How to get dietary diversity with plants

Plants, the quickest and easiest way to boost your nutritional health and support your immune system, but how can you make sure you're getting the diversity that your microbiome needs? Here's some simple, functional tips for super powering your diet.

1. Add herbs and spices into your cooking.

This could be adding turmeric into your dressing you put over your protein and salad for lunch. Or adding herbs such as sage, oregano and thyme into your marinade before cooking meet. Or cinnamon to your yoghurt and organic berries for breakfast. Not only are you introducing different plant types, but increasing phytonutrient (colour intake), and tapping into the powerhouse of herbs and spices!

2. Mixed leaves.

Swap your salad base between different types of lettuces, to including rocket, watercress and spinach. Or even purchase mixed salad leaves, the more variety the more your microbiome will love you!

3. Colour.

Look at the colours you are consuming over the day, and by including all the colours over the day you will be adding in a good handful of plants throughout your day.

4. Top your meals with sprouted seeds.

This is a great way to get variety or plants and there are plenty to choose from!

5. Smoothies.

Not the ones loaded with fruit as these are a high sugar load on the body, rather load it with ingredients such as avocado or green banana, mixed salad leaves/spinach, a pinch or two of your favourite spices, coconut milk (fresh), handful of organic berries. Some people even use green tea (steeped and cooled) as the base of their smoothie, to get the advantage of the benefits of green tea into their daily routine (a great option if you don’t like drinking green tea!)

6. Soups.

In the cooler months, soups are a fantastic way of adding colour and variety of plants. Using a bone broth base is great source of collagen for your skin, and adding in combinations such as lemongrass, kefir lime leaves, ginger, with your vegetables of choose immediately increases your plant intake and provides warming thai flavours your gut will love.

7. Salads.

A great way to add lots of different plants. The key with salads is to make the vegetables the main attraction rather than grains.
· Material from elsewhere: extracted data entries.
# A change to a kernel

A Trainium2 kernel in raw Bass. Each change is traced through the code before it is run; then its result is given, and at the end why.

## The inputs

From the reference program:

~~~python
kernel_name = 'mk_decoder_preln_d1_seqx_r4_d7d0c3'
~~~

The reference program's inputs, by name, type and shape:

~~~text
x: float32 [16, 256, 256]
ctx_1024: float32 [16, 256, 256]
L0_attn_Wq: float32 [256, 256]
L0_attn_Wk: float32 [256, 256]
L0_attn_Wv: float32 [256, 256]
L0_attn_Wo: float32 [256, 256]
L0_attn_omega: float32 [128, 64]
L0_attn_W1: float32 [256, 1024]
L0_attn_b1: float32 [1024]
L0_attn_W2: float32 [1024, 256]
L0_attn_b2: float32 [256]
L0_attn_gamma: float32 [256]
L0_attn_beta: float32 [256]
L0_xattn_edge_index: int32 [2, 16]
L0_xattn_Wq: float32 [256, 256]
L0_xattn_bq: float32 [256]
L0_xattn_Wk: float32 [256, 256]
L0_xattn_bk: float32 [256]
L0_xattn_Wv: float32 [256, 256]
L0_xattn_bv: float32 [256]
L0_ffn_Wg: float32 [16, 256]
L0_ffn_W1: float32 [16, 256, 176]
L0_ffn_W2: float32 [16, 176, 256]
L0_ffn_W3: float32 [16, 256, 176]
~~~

Whilst some grains can be beneficial, we often overdo the carbohydrates rather than focusing on all the nutrients we can get out of adding a variety of plants (such as beetroot, carrot, celery, avocados, broccoli sprouts, organic berries, cabbages and/or cauliflower rice and so on). Did you know adding in healthy fats to a salad helps the absorption of some vitamins. Try and make your focus on plants, protein and fats (and decrease or remove the grain carbs).

And most of all enjoy the diversity and your food! Eat as close to how you find it in nature and you are starting on the right track… the more processed a food with the more unrecognisable ingredients, generally the less nutrient dense it will be.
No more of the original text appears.